### YOUR ASSIGNMENT
All lines from the entries below that contain the string "output" should be copied out.

========

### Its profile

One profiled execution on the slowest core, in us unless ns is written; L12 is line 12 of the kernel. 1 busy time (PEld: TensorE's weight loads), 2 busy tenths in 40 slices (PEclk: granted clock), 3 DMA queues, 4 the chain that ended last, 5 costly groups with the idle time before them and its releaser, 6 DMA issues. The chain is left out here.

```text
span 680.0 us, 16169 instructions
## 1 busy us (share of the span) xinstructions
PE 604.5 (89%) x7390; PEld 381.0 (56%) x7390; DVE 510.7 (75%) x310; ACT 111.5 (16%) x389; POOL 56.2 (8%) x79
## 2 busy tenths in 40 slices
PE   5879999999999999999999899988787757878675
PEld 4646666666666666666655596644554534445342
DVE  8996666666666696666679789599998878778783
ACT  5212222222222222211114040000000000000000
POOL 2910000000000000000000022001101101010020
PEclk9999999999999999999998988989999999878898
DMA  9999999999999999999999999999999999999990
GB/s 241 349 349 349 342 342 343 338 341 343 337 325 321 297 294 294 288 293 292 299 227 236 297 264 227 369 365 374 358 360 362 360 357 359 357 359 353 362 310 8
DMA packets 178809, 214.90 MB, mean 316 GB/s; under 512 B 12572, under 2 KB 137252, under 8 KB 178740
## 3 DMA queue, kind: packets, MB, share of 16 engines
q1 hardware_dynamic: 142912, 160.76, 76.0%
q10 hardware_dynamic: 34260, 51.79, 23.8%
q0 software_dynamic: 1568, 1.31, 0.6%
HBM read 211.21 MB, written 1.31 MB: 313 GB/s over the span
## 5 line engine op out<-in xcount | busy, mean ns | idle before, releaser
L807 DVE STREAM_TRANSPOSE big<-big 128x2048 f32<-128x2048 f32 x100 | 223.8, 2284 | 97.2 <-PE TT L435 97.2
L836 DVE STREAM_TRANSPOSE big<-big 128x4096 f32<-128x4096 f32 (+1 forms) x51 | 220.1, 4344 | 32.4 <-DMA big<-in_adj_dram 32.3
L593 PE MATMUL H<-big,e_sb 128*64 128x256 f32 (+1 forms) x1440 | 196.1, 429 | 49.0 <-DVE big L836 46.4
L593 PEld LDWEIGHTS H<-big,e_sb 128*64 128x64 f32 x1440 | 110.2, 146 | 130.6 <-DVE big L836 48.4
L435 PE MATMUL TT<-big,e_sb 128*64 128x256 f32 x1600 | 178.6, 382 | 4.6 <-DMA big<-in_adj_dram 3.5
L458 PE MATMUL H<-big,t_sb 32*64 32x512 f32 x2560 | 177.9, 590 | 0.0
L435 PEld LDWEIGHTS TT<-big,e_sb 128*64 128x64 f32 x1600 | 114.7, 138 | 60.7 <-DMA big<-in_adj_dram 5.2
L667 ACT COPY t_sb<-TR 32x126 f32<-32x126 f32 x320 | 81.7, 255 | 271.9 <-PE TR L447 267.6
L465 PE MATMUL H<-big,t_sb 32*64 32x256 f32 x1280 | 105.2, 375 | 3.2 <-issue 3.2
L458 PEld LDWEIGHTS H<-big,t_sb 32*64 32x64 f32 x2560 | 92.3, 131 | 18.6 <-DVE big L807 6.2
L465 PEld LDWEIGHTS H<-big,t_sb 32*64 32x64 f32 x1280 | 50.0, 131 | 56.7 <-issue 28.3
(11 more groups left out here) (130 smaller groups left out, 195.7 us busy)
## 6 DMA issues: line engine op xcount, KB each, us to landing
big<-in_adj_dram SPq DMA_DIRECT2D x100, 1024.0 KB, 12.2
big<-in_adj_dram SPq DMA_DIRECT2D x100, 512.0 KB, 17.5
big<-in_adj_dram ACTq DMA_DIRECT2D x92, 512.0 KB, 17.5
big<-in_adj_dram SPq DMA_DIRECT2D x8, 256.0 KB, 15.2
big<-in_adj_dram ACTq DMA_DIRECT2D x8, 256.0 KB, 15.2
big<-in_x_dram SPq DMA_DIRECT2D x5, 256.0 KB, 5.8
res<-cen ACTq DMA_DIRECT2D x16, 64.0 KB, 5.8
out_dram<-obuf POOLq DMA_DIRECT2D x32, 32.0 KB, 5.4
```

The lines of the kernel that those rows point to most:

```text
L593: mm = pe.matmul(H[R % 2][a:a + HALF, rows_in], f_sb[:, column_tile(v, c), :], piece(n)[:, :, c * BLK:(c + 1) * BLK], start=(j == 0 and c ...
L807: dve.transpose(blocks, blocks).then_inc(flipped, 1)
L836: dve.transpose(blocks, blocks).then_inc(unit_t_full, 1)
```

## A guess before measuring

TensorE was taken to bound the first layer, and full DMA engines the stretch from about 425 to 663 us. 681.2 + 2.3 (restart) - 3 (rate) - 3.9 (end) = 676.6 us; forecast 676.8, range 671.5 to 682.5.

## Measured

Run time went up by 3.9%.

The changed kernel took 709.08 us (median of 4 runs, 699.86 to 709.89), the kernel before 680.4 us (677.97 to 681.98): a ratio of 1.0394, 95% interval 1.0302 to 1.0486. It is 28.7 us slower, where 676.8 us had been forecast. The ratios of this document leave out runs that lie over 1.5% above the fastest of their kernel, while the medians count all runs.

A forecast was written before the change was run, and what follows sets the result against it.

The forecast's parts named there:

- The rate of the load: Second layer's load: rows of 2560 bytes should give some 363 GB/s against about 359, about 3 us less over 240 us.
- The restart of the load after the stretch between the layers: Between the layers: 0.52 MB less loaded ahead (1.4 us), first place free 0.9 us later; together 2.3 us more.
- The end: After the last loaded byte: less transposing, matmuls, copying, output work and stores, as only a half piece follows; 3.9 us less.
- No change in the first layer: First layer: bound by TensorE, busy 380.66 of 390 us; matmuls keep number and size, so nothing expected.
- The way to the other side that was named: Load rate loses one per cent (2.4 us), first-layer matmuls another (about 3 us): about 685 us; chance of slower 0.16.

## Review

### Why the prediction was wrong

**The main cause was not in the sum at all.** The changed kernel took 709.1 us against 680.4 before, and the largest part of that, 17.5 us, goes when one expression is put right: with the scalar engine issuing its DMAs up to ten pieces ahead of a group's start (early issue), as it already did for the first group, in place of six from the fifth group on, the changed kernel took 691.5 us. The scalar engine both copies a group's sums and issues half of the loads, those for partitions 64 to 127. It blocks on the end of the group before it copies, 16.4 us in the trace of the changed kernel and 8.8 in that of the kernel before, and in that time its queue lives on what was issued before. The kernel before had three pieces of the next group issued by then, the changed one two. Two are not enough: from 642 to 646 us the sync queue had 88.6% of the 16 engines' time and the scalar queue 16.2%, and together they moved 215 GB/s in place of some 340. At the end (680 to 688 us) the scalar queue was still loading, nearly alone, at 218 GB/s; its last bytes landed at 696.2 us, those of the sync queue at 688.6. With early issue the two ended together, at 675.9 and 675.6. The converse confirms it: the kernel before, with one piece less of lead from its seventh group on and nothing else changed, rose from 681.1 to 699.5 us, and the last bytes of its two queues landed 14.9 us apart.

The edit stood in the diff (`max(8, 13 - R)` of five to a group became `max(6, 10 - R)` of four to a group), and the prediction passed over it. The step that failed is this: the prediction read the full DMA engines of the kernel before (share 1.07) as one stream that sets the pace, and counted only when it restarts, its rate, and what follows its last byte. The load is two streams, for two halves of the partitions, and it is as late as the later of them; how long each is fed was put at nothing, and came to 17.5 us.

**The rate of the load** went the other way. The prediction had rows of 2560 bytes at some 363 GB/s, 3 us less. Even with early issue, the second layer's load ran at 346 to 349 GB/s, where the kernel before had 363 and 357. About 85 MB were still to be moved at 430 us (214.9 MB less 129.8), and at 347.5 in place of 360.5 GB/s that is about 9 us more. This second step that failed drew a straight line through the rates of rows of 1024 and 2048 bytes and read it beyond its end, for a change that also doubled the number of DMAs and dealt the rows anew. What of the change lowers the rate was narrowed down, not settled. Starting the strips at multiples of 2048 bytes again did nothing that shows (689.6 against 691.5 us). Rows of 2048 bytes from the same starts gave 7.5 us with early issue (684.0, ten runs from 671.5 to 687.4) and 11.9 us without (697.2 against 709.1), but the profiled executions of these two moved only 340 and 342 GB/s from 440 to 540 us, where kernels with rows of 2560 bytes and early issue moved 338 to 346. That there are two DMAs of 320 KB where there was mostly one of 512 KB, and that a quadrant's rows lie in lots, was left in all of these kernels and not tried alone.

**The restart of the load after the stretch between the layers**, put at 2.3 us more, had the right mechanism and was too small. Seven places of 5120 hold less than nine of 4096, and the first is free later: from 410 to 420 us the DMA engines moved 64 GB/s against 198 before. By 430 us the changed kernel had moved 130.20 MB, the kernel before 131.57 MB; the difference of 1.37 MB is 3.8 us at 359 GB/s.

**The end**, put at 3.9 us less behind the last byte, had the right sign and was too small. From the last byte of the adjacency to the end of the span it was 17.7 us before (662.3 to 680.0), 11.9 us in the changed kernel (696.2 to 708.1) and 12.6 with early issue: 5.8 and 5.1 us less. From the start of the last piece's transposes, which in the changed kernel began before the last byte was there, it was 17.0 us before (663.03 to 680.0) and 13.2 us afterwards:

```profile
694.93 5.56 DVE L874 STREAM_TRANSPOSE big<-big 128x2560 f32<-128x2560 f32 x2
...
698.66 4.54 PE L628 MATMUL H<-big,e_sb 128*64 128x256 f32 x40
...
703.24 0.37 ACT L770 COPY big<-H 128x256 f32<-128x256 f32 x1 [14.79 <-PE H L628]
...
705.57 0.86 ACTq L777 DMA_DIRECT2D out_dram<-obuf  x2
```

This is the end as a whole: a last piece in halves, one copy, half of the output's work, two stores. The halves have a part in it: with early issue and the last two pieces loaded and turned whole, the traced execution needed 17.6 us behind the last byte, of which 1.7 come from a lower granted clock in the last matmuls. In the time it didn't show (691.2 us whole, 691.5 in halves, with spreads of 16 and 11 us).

========

### COMPLETED EXERCISE
- The end: After the last loaded byte: less transposing, matmuls, copying, output work and stores, as only a half piece follows; 3.9 us less.
This is the end as a whole: a last piece in halves, one copy, half of the output's work, two stores. The halves have a part in it: with early issue and the last two pieces loaded and turned whole, the traced execution needed 17.6 us behind the last byte, of which 1.7 come from a lower granted clock in the last matmuls. In the time it didn't show (691.2 us whole, 691.5 in halves, with spreads of 16 and 11 us).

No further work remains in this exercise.